Storage, storage storage. It seems we are always running out of space and in the midst of material chaos. Reading through Lischer-Katz article it felt like I have read all of this before. Actually my perception is that all I have read about archives lately talks about the same points. Firstly, the question of the immateriality of digital material. Second, the ecological impact of not only maintaining the new infrastructures to store and preserve digital media, but also the impact of our analog media material that needs to be discarded. And Finally, the worry that a significant amount of our analog collections and in the future even our digital collections will be lost.

A fascinating aspect of this moment in archival history is that I can’t stop but think about how the archives have always been overlooked and seen as transparent, even before the digitization era. Before digitization maybe because it was too big and in your face and now because through digitization everything gets sent away to the “Cloud”. With this transparency that follows archives a worry surfaces. What is the future of archives and how will archivists, scholars and the public’s relationships to it change? Will we loose the archives as we know it?

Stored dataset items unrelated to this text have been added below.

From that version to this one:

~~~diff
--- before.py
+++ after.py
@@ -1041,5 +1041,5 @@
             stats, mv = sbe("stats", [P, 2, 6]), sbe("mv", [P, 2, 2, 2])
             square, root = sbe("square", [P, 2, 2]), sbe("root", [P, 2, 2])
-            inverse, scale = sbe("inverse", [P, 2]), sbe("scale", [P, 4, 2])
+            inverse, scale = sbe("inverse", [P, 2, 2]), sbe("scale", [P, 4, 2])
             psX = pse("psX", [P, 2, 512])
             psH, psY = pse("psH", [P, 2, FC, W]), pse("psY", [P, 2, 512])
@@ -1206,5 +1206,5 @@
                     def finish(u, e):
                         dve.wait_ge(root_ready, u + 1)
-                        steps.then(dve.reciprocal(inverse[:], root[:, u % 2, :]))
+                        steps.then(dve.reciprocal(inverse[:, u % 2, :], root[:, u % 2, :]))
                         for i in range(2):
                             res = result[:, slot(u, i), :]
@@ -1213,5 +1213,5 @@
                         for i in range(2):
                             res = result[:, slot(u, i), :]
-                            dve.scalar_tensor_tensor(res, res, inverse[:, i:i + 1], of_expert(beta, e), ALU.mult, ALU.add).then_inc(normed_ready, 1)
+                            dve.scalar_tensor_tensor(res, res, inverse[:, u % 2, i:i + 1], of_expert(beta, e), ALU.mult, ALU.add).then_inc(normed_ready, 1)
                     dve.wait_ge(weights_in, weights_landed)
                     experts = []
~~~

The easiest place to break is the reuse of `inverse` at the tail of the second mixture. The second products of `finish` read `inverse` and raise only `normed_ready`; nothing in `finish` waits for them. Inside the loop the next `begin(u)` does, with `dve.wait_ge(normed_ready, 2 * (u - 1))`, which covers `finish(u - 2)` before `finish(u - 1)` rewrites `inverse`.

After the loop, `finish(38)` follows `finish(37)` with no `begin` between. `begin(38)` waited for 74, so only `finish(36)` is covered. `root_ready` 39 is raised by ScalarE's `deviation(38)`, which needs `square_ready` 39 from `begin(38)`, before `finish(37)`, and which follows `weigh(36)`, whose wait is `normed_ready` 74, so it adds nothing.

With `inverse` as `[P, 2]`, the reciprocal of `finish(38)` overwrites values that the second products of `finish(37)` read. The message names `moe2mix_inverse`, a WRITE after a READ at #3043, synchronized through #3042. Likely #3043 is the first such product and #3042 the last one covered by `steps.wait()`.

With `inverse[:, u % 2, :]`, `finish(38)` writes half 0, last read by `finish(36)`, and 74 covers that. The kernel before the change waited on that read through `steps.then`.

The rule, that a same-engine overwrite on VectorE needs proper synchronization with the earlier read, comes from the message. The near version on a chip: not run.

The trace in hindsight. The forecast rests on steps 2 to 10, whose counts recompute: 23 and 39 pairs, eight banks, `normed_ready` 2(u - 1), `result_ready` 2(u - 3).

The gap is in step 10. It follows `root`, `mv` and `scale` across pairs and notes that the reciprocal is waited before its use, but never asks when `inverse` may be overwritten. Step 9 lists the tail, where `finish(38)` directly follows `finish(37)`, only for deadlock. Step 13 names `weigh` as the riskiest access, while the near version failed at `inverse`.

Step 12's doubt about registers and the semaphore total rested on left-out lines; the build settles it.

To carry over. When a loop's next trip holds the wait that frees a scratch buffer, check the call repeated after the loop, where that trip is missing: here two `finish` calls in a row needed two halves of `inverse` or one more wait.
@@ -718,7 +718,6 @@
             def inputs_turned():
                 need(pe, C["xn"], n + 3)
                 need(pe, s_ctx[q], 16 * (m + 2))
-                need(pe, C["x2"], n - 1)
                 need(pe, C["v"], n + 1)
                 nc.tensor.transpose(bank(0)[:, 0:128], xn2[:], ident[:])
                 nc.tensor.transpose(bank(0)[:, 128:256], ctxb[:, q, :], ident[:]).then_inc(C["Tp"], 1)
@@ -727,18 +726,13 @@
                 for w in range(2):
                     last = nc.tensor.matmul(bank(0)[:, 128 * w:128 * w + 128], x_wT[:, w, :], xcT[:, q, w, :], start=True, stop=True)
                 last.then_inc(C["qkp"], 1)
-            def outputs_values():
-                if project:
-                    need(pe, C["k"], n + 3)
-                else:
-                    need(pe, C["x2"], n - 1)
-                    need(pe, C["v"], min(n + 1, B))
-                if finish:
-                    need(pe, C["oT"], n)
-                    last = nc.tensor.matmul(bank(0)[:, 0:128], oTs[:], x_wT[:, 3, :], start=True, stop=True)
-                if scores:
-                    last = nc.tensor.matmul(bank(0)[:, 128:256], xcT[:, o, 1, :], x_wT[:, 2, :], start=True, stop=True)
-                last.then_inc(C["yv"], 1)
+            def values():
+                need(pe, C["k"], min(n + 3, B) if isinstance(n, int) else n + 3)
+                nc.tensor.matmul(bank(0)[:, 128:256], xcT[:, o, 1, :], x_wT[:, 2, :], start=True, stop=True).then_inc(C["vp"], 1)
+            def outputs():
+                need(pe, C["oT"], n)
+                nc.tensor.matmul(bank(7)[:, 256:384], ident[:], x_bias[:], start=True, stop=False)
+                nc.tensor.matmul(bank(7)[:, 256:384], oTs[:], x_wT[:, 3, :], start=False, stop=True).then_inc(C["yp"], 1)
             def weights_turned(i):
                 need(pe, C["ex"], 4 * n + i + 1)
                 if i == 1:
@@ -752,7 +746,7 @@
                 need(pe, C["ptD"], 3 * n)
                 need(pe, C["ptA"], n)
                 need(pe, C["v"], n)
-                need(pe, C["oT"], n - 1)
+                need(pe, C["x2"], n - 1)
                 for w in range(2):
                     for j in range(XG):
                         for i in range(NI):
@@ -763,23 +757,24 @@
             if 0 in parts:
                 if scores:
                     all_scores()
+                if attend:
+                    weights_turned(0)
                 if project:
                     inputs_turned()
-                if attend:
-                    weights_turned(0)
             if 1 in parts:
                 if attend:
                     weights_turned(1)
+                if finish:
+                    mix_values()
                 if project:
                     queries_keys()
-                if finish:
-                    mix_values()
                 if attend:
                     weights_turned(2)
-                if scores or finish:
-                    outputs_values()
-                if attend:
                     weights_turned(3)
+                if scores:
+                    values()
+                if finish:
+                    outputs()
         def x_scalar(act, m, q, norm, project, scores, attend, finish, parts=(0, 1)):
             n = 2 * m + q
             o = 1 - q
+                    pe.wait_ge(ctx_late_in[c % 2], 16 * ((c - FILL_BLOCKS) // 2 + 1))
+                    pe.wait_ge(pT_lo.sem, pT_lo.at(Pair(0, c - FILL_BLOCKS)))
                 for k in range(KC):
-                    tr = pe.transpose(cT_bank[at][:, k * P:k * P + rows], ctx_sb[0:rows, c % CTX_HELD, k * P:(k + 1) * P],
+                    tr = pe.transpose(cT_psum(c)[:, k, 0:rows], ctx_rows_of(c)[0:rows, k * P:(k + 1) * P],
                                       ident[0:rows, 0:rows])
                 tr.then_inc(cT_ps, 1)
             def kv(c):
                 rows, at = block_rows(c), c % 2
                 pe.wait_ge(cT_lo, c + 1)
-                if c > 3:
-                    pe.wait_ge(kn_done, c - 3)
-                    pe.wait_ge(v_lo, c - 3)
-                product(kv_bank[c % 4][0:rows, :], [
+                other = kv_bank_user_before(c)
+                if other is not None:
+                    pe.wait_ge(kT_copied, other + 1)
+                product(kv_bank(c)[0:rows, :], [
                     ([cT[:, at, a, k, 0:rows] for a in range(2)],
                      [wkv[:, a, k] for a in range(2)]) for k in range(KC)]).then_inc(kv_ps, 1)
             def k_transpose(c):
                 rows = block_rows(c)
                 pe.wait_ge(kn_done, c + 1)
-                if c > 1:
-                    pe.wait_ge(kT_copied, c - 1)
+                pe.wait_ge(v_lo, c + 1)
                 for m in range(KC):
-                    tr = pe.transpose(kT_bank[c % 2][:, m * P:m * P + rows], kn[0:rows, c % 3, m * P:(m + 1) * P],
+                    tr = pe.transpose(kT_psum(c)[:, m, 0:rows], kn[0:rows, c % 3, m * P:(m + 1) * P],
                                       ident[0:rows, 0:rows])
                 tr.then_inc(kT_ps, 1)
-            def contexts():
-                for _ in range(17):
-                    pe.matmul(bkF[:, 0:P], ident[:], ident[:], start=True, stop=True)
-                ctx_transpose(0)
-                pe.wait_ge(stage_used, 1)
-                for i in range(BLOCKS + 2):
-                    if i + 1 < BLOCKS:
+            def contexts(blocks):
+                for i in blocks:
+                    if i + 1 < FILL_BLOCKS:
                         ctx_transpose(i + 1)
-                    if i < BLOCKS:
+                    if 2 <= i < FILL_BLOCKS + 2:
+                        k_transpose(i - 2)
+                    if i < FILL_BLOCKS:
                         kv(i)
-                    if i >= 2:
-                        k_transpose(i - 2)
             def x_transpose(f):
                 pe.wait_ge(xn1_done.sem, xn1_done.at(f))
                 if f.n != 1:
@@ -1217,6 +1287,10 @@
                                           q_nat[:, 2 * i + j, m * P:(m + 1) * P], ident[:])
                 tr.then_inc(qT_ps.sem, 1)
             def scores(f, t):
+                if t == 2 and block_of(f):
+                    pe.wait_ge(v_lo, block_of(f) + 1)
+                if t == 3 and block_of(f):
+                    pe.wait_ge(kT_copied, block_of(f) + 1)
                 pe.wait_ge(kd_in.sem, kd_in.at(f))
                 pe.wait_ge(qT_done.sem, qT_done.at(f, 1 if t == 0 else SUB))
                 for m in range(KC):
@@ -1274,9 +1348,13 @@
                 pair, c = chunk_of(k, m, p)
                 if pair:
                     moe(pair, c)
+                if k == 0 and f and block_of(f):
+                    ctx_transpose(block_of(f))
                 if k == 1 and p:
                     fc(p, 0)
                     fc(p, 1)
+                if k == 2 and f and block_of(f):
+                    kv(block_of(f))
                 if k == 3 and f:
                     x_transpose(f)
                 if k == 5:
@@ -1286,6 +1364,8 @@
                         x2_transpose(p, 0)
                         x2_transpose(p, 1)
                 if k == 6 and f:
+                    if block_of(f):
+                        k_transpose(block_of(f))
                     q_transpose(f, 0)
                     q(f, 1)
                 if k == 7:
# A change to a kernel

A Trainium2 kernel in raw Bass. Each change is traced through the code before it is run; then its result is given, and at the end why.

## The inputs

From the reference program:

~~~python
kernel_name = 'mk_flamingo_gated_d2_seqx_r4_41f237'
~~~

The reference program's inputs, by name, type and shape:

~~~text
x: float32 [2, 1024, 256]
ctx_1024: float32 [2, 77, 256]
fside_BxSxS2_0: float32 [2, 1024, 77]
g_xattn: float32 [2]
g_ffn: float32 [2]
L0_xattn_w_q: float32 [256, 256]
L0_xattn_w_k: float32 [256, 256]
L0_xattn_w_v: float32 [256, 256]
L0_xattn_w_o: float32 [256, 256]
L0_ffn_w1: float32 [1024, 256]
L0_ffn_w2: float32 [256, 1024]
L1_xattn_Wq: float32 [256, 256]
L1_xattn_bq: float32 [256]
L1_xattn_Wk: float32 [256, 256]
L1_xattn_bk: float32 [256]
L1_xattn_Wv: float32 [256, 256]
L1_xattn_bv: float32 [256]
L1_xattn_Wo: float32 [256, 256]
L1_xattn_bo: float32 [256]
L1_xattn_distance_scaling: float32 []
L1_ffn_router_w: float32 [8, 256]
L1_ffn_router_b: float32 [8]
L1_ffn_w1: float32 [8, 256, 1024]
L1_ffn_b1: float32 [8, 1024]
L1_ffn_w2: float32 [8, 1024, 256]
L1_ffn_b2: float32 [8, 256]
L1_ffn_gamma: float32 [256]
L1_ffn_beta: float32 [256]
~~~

On the other hand, the ecological aspects are clearly not addressed as often making it more difficult to come to a well rounded solution for this reality. We talk about the problems that we know so well, but what are we going to do about it? It’s like we are in a constant loop of recycled conversation.

One Reply

  • Thanks! Yes, we have heard this before. I suggested we read this super-short piece at mid-semester because it recaps much of what we’ve already discussed, using a lot of our familiar metaphors!